DepartmentStafford County Department of Planning and Zoning (zoning administration, SUP processing, Planning Commission support) and Department of Building and Fire Services / Building Inspections Division (building permits, plan review, inspections)
Address1300 Courthouse Road, Stafford, VA 22554 (George L. Gordon, Jr. Government Center)
Phone540-658-8668 (Planning and Zoning main) / 540-658-8625 (Building Inspections) / 540-658-8696 (Zoning Administration)
Virginia state — ADU law and programs

State ADU law

Virginia has NOT enacted a statewide ADU preemption law. Virginia is a Dillon Rule state — localities possess only those powers expressly granted by the General Assembly — and the statutes granting zoning authority (Va. Code § 15.2-2280 et seq.) leave ADU regulation to local ordinances. ADU permission, setbacks, parking, size, and owner-occupancy rules therefore vary by county, independent city, and town. Virginia is unique in that it has 38 independent cities that function as counties (neither in nor subordinate to the surrounding county), meaning 'the county' for any given Virginia property may be an independent city rather than a true county. Several ADU preemption bills have been introduced in recent General Assembly sessions (2022 through 2025) without enactment; none have advanced past committee as of the Assembly's 2026 regular session adjournment.

State financing programs

Virginia does not operate an ADU-specific statewide loan, grant, or forgivable-loan program. Virginia Housing (formerly the Virginia Housing Development Authority, VHDA — rebranded 2020) administers general first-time-homebuyer, down-payment-assistance (DPA), mortgage-credit-certificate, and rehabilitation products that can be applied to ADU-adjacent purchases or improvements when eligibility criteria are met, but none target ADU construction as a distinct product. The Virginia Department of Housing and Community Development (DHCD) administers federal HOME and CDBG pass-through funds that local jurisdictions can direct toward ADU-adjacent rehab, but there is no state-level ADU-dedicated line item. Federally available products (FHA 203(k), Fannie Mae HomeReady and HomeStyle Renovation, Freddie Mac CHOICERenovation) remain the primary ADU financing path for Virginia homeowners.

State housing programs

Virginia does not run a state-level pre-approved-ADU-plan catalog, statewide impact-fee-waiver statute for ADUs, or streamlined-review mandate. State-level programs that touch ADU-adjacent policy are coordinated primarily through the Department of Housing and Community Development (DHCD) and Virginia Housing, and act by funding or assisting local jurisdictions rather than by preemption. Local ADU activity — Arlington County's Accessory Dwellings program (detached ADUs permitted since 2008, liberalized 2020), Alexandria's accessory-dwelling ordinance, Fairfax County's accessory-living-unit program, and Charlottesville's 2021 zoning-code changes — is authorized under the localities' Va. Code § 15.2-2280 zoning authority, not by state mandate.
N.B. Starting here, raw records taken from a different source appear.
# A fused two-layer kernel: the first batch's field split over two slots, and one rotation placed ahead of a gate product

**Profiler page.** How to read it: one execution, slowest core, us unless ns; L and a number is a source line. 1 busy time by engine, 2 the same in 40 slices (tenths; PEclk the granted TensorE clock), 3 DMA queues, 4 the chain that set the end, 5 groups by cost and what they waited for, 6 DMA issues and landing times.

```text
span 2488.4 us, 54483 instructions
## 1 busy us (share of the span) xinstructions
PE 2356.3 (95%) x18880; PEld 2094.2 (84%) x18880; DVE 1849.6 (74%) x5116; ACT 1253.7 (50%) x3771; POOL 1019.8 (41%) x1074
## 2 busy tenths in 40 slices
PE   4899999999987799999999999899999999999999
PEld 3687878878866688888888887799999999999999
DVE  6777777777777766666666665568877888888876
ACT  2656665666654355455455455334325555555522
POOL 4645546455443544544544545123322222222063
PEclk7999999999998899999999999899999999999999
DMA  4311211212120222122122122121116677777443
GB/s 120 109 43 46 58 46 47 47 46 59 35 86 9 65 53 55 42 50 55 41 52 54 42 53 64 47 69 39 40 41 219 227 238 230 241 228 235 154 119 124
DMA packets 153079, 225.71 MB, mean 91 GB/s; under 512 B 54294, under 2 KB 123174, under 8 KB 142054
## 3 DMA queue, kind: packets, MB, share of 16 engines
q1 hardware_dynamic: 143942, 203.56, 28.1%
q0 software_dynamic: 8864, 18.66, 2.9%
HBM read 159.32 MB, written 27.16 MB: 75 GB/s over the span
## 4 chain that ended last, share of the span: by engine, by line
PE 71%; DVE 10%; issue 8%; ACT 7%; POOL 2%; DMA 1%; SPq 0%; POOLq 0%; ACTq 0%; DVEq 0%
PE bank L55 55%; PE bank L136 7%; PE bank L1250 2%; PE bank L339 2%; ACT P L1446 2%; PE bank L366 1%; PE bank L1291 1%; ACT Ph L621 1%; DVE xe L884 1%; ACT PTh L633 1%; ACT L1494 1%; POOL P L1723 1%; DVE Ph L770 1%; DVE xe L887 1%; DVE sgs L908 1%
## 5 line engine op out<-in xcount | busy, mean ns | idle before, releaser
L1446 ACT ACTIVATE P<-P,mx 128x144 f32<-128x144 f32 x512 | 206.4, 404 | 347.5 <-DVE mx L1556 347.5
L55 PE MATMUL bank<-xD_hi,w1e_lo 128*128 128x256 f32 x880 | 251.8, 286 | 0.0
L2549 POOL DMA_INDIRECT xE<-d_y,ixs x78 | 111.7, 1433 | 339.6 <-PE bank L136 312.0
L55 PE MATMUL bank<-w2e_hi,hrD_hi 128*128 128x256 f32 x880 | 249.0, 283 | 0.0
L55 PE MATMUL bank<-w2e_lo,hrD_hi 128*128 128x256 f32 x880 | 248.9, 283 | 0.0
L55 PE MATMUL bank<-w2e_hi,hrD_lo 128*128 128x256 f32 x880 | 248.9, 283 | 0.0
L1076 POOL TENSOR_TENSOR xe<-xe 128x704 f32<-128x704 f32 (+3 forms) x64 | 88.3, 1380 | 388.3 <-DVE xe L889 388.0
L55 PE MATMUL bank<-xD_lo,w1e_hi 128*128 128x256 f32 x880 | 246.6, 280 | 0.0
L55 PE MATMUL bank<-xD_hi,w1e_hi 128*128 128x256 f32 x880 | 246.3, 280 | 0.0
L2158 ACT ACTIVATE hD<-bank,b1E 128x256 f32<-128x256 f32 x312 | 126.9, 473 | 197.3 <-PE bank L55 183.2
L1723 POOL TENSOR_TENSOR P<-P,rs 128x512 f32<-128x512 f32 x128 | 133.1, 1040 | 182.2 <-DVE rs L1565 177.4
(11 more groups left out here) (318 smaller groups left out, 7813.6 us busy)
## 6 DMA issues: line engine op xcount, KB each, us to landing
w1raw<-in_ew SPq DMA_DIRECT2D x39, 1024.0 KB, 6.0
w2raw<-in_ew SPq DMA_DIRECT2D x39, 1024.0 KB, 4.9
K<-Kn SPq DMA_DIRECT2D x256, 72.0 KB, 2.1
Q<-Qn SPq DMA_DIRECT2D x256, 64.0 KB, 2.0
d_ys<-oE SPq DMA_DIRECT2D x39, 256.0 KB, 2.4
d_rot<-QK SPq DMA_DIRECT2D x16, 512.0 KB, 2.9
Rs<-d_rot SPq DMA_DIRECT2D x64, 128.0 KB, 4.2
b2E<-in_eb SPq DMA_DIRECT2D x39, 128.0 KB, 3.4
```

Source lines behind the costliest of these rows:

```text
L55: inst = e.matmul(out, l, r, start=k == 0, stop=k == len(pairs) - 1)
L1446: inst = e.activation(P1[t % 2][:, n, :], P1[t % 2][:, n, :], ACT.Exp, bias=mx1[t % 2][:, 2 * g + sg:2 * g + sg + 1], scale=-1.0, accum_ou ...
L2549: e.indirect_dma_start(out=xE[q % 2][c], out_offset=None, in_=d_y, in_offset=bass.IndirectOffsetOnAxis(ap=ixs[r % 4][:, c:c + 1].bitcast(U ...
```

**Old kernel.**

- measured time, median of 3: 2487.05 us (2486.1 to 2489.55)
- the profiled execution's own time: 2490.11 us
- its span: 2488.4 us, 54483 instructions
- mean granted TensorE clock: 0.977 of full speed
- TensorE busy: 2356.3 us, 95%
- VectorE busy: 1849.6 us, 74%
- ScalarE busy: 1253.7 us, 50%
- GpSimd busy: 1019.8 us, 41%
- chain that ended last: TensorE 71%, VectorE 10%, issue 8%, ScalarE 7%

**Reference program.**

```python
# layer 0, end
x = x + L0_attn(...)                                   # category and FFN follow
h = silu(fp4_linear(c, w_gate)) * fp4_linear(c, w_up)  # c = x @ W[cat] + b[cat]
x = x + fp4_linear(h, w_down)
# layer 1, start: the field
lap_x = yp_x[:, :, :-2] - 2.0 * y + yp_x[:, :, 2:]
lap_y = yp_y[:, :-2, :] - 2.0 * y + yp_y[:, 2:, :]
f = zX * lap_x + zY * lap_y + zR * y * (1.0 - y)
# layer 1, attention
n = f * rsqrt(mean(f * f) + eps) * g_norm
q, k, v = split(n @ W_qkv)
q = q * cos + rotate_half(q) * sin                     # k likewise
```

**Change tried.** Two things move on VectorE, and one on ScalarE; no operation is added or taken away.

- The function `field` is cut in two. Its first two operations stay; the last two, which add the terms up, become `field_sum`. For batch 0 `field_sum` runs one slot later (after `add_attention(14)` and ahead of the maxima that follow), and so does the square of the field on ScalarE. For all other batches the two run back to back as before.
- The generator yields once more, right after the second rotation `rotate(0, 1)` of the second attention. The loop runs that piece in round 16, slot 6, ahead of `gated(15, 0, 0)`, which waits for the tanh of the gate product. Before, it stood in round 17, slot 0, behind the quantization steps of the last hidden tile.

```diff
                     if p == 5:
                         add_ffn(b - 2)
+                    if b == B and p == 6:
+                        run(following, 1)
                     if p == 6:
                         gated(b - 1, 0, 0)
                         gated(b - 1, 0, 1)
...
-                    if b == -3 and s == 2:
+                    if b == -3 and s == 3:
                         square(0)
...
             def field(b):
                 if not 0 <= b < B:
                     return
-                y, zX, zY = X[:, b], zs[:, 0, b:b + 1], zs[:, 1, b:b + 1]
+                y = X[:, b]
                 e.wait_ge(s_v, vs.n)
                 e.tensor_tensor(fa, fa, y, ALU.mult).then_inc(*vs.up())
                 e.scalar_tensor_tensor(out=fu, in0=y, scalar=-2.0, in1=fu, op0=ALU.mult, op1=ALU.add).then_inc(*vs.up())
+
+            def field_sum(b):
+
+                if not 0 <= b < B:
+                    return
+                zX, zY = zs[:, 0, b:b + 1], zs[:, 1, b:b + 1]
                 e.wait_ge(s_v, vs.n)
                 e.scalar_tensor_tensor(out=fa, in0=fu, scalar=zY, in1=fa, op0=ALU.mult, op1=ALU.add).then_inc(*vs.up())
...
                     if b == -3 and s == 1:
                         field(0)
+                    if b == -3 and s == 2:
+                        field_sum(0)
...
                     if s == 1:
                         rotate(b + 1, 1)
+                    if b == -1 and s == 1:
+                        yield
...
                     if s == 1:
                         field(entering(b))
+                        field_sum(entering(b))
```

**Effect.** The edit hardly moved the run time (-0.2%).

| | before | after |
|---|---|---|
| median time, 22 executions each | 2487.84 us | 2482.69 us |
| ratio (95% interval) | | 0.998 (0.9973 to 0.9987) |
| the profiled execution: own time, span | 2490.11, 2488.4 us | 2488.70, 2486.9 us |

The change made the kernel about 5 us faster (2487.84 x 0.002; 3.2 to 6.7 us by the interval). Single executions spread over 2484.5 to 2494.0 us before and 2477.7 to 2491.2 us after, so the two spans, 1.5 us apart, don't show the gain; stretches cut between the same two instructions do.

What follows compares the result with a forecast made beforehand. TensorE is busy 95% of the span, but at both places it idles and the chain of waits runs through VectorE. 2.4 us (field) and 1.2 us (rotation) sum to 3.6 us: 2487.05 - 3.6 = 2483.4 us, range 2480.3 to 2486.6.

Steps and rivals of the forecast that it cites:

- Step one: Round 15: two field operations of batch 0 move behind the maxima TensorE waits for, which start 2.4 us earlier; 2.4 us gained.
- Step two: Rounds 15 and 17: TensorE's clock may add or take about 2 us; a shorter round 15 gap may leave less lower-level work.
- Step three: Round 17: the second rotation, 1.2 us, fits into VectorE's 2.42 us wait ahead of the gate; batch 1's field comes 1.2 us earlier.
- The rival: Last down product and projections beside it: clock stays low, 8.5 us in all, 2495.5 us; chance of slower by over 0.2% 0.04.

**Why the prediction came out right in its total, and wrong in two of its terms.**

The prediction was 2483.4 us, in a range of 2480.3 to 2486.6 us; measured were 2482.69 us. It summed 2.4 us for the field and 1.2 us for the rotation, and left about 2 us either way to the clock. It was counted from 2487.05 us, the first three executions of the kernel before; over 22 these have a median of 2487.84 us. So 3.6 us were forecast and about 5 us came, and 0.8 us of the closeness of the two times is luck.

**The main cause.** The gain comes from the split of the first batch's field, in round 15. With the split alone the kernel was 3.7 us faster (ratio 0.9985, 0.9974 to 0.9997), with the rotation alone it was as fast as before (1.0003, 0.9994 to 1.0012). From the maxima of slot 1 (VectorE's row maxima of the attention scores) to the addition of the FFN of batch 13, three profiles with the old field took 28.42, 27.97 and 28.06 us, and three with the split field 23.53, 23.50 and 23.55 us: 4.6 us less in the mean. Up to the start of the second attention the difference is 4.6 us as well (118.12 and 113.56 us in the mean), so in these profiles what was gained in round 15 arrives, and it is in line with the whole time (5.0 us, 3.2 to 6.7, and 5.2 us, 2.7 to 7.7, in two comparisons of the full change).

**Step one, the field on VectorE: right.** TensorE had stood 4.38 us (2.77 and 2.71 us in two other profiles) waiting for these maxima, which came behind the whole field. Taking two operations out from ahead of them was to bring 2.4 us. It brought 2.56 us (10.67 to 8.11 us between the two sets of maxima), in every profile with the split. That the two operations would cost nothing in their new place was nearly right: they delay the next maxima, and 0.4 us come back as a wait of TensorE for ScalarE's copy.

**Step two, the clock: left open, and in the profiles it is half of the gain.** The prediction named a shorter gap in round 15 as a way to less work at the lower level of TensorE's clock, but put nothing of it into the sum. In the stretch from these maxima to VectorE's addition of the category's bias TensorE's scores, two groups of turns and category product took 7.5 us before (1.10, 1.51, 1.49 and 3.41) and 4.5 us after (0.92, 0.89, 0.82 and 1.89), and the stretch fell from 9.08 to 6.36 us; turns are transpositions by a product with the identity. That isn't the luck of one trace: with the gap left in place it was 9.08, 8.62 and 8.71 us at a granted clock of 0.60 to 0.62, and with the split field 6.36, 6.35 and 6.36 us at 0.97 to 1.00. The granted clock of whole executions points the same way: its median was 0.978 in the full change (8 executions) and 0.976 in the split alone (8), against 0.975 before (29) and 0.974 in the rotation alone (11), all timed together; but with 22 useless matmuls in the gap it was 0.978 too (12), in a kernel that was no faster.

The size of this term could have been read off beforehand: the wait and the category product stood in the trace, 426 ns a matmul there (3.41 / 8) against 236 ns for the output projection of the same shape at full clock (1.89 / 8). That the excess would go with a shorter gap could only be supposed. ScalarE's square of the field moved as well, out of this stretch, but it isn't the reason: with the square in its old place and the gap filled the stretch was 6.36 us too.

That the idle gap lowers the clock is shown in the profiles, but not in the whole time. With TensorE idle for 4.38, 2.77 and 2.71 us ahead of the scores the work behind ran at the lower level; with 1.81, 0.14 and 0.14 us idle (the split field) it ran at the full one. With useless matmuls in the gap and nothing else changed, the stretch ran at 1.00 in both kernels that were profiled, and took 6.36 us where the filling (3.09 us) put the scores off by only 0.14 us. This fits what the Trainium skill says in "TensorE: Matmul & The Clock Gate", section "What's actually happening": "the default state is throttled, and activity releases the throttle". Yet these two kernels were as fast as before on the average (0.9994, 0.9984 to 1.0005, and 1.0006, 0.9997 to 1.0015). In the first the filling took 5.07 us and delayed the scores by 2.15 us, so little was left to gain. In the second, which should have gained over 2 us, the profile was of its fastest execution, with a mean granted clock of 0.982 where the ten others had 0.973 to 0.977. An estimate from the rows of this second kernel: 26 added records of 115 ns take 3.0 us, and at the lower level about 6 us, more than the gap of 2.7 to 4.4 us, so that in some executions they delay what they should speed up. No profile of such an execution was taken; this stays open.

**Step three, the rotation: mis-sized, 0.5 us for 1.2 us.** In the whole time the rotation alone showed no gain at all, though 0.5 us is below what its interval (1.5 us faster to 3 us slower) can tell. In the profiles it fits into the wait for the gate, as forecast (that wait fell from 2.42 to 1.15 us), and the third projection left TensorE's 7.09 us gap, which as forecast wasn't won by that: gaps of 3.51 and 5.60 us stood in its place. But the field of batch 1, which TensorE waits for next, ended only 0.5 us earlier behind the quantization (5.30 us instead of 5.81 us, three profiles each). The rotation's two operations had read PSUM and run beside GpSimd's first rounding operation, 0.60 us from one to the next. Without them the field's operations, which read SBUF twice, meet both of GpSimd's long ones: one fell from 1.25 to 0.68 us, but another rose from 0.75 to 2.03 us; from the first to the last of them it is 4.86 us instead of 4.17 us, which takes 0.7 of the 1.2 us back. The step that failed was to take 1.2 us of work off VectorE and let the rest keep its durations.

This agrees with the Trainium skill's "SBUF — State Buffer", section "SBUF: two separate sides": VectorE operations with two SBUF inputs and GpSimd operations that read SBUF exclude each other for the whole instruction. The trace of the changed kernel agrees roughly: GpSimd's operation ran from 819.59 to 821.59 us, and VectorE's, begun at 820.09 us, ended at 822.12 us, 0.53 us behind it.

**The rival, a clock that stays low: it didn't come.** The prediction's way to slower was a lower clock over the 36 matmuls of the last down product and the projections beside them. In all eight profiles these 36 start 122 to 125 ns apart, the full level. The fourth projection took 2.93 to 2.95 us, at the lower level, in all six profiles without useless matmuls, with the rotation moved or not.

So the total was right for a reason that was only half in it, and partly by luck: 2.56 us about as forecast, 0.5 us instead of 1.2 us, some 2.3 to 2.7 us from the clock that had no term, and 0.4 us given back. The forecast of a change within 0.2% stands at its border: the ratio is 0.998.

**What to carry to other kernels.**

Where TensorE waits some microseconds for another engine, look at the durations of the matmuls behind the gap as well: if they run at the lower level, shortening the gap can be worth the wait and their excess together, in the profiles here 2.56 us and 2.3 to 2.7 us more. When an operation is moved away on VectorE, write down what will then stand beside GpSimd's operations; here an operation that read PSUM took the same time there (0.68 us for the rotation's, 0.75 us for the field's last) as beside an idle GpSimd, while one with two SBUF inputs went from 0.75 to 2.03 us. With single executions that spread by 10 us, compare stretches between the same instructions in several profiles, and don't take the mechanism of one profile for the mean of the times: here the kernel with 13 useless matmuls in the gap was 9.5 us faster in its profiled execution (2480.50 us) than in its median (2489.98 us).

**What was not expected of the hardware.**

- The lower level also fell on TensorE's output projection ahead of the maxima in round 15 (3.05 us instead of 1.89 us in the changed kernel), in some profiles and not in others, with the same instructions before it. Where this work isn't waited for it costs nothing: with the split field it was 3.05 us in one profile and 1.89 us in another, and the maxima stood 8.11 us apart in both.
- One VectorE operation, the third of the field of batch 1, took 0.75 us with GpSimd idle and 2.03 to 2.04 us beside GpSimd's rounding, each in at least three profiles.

  • DHCD Community Development Block Grant (CDBG) Program — Federal CDBG funds administered by DHCD to eligible non-entitlement Virginia localities for community-revitalization, housing-rehab, and infrastructure projects. Not ADU-specific. Participating localities can direct CDBG funds toward housing-rehab projects where local policy supports ADUs.
  • DHCD HOME Investment Partnerships Program — Federal HOME funds administered by DHCD to Virginia participating jurisdictions and non-profits for affordable-housing acquisition, rehab, and new construction. Not ADU-specific; can be directed to ADU-adjacent rehab at local discretion.
  • Virginia Housing Commission — Permanent advisory commission of the General Assembly that studies housing-policy questions and recommends legislation. Has periodically studied ADU preemption and missing-middle housing without recommending statewide enactment as of 2026-04-21.
  • Local ADU ordinances under Va. Code § 15.2-2280 authority — Not a state program — listed here because Virginia ADU policy is executed entirely at the locality level under the § 15.2-2280 zoning grant. A homeowner seeking to build an ADU consults the zoning ordinance of the specific county, city, or town where the parcel is located.
Federal (United States) — ADU-relevant rules and programs

Federal ADU law

The United States has no federal statute that directly regulates accessory dwelling unit entitlement or design. Land-use authority over ADUs resides with states and local governments under the traditional police power. Federal engagement is limited to financing (Fannie/Freddie/FHA/VA/USDA), flood insurance (FEMA/NFIP), and discretionary housing programs (HUD), which are recorded in sibling sections of this file.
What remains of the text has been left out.